Admittedly, looking to context raises certain problems. Weighing context can lead to unpredictable, hard-to-reconcile results,60 which raises concerns about the institutional capacity of judges to adjudicate borderline cases.61 Context is expansive, and it is often difficult to determine the relative weight and relevance of various contextual factors. Prescott, in fact, offers a striking example of this challenge. Vice Chief Justice Combs and Justice Gurich both invoked the monument’s precise location and setting to reach opposing conclusions.62 Moreover, they looked to different criteria to supplement their contextual analyses.
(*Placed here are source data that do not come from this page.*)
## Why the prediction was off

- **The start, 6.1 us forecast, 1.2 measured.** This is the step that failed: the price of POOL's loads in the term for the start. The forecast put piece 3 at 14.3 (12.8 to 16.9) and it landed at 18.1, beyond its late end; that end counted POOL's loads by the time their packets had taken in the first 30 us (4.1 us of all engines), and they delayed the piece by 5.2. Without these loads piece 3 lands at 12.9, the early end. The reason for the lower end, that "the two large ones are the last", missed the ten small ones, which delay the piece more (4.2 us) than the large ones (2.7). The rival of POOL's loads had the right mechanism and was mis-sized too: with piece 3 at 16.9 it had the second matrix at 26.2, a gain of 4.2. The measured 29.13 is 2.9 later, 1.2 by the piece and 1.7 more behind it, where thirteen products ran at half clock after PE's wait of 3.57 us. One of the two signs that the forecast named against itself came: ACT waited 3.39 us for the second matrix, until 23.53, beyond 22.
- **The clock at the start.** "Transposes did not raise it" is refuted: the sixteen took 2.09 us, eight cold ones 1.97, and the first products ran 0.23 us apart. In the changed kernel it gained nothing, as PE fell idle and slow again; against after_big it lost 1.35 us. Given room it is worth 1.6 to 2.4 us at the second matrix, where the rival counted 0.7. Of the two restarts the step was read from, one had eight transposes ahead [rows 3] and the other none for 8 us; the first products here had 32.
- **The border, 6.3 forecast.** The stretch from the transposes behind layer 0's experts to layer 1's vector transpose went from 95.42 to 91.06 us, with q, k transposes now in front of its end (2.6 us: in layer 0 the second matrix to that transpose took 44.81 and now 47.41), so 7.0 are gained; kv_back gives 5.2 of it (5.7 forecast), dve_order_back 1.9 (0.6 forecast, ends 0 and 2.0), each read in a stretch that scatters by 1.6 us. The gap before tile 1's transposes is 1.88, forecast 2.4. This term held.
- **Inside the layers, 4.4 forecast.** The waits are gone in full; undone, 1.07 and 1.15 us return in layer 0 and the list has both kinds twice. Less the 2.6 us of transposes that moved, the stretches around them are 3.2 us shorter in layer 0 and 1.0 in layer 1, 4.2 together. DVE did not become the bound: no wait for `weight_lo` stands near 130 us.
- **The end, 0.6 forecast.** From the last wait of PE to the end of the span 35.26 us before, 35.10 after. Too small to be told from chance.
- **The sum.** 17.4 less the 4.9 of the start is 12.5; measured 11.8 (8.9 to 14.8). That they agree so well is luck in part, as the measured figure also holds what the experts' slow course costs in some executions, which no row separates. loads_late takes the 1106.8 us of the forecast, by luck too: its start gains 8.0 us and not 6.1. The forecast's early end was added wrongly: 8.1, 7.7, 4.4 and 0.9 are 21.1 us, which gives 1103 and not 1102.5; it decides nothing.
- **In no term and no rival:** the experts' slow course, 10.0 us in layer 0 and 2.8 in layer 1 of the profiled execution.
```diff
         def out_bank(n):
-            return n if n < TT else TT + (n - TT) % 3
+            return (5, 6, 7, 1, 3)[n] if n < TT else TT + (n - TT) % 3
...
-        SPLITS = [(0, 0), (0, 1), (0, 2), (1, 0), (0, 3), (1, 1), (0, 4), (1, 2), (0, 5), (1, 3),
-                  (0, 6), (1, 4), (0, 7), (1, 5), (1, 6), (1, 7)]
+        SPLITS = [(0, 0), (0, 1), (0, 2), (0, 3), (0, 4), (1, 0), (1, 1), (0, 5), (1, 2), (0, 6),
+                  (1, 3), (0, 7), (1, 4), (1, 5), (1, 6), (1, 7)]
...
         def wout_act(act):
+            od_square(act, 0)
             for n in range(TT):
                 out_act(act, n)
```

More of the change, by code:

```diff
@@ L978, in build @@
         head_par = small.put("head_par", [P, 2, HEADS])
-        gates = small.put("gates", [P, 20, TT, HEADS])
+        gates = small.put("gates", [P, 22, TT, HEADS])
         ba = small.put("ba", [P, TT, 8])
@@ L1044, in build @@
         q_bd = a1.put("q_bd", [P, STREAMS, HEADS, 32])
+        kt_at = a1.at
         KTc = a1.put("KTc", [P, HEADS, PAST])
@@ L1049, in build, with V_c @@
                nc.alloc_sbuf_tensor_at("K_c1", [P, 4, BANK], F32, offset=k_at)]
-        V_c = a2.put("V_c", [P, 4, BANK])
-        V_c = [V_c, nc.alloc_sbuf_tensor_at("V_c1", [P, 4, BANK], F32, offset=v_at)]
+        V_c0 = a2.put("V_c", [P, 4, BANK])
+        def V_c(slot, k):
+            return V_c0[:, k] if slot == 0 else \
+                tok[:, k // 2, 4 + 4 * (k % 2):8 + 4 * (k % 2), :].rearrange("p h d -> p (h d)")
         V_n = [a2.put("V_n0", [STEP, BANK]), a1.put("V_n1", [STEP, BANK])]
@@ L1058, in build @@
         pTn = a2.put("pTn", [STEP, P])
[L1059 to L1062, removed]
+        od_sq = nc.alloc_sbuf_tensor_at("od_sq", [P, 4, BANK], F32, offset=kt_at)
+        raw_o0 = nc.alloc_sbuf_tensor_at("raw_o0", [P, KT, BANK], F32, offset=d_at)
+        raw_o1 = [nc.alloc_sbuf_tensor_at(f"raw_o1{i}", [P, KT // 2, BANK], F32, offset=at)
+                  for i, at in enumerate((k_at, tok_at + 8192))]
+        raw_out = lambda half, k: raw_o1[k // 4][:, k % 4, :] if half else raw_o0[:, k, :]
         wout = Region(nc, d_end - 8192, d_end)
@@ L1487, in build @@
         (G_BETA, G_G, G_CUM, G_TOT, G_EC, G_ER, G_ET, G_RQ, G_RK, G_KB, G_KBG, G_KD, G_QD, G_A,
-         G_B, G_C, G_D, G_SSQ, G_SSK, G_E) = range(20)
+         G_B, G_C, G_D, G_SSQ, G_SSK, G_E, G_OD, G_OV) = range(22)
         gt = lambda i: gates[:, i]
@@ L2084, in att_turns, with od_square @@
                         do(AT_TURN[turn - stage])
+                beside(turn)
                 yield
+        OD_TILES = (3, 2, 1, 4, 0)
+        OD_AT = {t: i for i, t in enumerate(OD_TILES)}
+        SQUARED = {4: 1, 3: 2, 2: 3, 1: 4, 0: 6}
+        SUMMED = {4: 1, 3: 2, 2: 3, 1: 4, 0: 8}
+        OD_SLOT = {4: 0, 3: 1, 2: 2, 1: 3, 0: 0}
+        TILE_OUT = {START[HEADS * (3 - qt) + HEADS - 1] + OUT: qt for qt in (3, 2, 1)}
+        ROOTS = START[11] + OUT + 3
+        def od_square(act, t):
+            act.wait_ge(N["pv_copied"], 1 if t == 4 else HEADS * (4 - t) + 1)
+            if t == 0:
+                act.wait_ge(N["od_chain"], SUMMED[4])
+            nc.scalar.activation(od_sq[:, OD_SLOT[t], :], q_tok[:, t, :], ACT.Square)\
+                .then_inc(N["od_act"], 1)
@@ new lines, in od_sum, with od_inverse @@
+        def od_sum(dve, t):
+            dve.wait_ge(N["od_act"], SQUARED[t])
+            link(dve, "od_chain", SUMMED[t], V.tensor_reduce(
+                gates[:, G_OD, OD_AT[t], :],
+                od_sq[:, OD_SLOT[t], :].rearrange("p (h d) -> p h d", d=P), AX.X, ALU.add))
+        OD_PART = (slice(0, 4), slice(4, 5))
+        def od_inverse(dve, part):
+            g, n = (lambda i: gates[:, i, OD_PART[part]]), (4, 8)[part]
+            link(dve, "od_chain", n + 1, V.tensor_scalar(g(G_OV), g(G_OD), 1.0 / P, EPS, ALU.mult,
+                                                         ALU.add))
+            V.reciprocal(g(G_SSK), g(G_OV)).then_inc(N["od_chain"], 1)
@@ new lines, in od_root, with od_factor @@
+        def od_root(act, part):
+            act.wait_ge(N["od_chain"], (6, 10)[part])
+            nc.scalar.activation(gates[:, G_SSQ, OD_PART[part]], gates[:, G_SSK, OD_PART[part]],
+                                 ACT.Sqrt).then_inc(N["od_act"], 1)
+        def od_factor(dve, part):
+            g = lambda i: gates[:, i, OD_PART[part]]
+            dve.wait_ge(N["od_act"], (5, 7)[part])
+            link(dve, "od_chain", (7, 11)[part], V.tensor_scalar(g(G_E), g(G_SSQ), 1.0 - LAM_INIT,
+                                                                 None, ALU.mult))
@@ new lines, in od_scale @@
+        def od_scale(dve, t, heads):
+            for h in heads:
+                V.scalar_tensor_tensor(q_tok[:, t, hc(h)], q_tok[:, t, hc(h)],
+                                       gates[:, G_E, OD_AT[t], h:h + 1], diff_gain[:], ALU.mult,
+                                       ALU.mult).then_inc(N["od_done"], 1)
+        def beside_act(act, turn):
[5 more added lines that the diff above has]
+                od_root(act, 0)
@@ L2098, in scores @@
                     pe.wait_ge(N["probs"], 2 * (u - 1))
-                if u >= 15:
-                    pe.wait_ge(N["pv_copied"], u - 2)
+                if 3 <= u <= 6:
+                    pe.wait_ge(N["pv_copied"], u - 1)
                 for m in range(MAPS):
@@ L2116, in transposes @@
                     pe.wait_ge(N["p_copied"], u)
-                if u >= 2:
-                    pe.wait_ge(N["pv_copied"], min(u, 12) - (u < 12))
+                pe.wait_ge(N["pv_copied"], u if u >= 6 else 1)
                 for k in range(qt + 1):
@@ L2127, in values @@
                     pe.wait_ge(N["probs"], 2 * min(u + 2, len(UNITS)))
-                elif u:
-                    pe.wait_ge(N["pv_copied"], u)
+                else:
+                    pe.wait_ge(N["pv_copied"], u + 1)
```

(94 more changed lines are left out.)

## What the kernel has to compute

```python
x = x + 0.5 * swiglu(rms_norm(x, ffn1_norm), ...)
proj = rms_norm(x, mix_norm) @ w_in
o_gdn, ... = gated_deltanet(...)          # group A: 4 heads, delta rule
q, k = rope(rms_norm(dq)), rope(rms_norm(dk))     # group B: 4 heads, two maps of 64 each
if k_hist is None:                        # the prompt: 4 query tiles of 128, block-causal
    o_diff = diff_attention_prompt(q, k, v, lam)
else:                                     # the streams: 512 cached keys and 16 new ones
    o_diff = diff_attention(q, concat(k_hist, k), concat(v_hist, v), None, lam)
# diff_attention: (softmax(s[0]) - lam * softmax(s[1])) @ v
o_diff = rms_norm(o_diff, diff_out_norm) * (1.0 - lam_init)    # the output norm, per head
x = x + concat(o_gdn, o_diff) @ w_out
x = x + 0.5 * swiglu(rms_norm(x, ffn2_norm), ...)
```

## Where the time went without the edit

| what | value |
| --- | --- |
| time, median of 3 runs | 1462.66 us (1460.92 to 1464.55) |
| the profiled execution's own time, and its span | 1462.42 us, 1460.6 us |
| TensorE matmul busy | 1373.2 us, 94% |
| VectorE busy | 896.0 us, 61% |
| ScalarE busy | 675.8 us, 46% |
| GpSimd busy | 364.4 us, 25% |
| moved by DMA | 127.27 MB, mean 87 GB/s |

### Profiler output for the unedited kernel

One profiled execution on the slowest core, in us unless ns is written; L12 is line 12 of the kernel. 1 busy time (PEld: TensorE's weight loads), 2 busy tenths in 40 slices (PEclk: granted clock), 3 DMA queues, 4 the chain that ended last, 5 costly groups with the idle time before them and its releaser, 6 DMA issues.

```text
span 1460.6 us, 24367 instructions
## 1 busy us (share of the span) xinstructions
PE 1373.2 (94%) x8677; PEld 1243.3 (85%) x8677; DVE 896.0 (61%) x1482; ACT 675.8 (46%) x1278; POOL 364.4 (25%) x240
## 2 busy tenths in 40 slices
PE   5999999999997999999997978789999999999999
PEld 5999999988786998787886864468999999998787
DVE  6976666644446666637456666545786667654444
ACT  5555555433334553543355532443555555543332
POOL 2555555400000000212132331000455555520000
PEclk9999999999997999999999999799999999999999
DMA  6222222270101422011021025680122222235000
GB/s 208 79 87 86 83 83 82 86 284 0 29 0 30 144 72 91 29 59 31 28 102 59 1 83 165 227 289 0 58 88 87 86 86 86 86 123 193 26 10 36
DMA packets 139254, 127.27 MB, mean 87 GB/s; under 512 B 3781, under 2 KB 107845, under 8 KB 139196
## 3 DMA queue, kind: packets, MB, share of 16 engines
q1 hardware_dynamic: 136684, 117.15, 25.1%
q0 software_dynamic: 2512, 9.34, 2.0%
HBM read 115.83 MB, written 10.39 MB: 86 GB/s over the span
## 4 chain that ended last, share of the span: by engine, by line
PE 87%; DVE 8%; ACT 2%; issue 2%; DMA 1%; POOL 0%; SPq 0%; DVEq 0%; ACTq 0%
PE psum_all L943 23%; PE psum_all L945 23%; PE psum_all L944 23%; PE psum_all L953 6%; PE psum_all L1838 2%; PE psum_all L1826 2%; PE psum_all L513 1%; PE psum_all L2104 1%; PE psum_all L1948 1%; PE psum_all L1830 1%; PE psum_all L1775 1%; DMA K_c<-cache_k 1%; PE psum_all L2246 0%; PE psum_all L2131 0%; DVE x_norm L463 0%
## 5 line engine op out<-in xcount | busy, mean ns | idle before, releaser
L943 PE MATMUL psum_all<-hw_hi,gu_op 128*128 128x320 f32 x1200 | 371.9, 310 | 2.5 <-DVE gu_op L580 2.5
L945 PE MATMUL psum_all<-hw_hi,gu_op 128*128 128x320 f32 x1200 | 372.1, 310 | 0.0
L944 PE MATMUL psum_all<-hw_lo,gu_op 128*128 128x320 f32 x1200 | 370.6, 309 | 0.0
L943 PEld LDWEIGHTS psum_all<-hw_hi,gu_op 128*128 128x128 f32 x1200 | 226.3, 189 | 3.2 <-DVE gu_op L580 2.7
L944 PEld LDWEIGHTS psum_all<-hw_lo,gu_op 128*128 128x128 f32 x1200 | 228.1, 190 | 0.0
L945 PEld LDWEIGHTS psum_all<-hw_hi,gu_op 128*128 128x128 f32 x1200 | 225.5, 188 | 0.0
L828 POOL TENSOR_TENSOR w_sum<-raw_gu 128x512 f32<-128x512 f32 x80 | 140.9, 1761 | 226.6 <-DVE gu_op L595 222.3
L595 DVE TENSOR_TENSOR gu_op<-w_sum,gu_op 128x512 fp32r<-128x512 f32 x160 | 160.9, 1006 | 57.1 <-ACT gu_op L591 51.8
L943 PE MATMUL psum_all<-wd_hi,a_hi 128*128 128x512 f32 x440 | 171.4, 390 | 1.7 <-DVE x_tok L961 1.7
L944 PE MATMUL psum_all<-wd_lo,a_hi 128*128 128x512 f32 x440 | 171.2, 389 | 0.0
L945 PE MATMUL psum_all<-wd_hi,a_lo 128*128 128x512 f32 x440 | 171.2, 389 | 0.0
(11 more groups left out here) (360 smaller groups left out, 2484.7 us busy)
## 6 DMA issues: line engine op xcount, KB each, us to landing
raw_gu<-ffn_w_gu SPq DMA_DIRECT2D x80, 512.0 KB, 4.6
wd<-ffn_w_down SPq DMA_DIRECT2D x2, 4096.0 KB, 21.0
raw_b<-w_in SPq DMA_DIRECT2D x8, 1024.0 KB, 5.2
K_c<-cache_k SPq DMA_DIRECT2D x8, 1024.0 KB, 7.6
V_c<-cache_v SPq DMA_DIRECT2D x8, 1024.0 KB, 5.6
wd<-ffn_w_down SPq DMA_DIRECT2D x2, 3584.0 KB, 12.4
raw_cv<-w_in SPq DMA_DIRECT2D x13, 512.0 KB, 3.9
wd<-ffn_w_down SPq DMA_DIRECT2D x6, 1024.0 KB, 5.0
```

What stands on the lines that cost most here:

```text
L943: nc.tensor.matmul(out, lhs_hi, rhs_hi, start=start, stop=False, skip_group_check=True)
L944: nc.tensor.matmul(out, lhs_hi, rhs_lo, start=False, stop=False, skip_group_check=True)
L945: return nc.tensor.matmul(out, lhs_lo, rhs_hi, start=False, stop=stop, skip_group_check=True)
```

Vice Chief Justice Combs saw the spacing and density of the various monuments on the capitol grounds as suggesting a secular purpose,63 while Justice Gurich asserted that the display was religiously motivated by pointing to the identity of the legislation’s sponsor, the institute authorized by the legislation to defend the display’s legality, and the speed with which the constitutionality of the display was challenged.64
But the solution is not to ignore context. Rather, given the importance, if not the necessity, of context in ascertaining which displays are really for the “use, benefit, or support” of religion, the solution may be to offer more guidance on how courts ought to perform a contextual analysis.65 Indeed, hard, borderline religious display cases are unlikely to disappear from the court’s docket.66 By ignoring context altogether, the per curiam opinion passed up an opportunity to clarify how various contextual factors should be considered.
In Prescott, the Oklahoma court was forced to make the final decision in a particularly fraught and polarized dispute.67 And perhaps the court’s strict stance toward this display can be seen as a reflection of and reaction to this political polarization. There is a certain ease to concluding that all religious texts or symbols on public grounds are per se unconstitutional. But flexibility and indeterminacy are inherent in navigating church-state issues,68 and it is specifically in politically polarized moments when a more nuanced, balanced, and context-cognizant approach is most needed.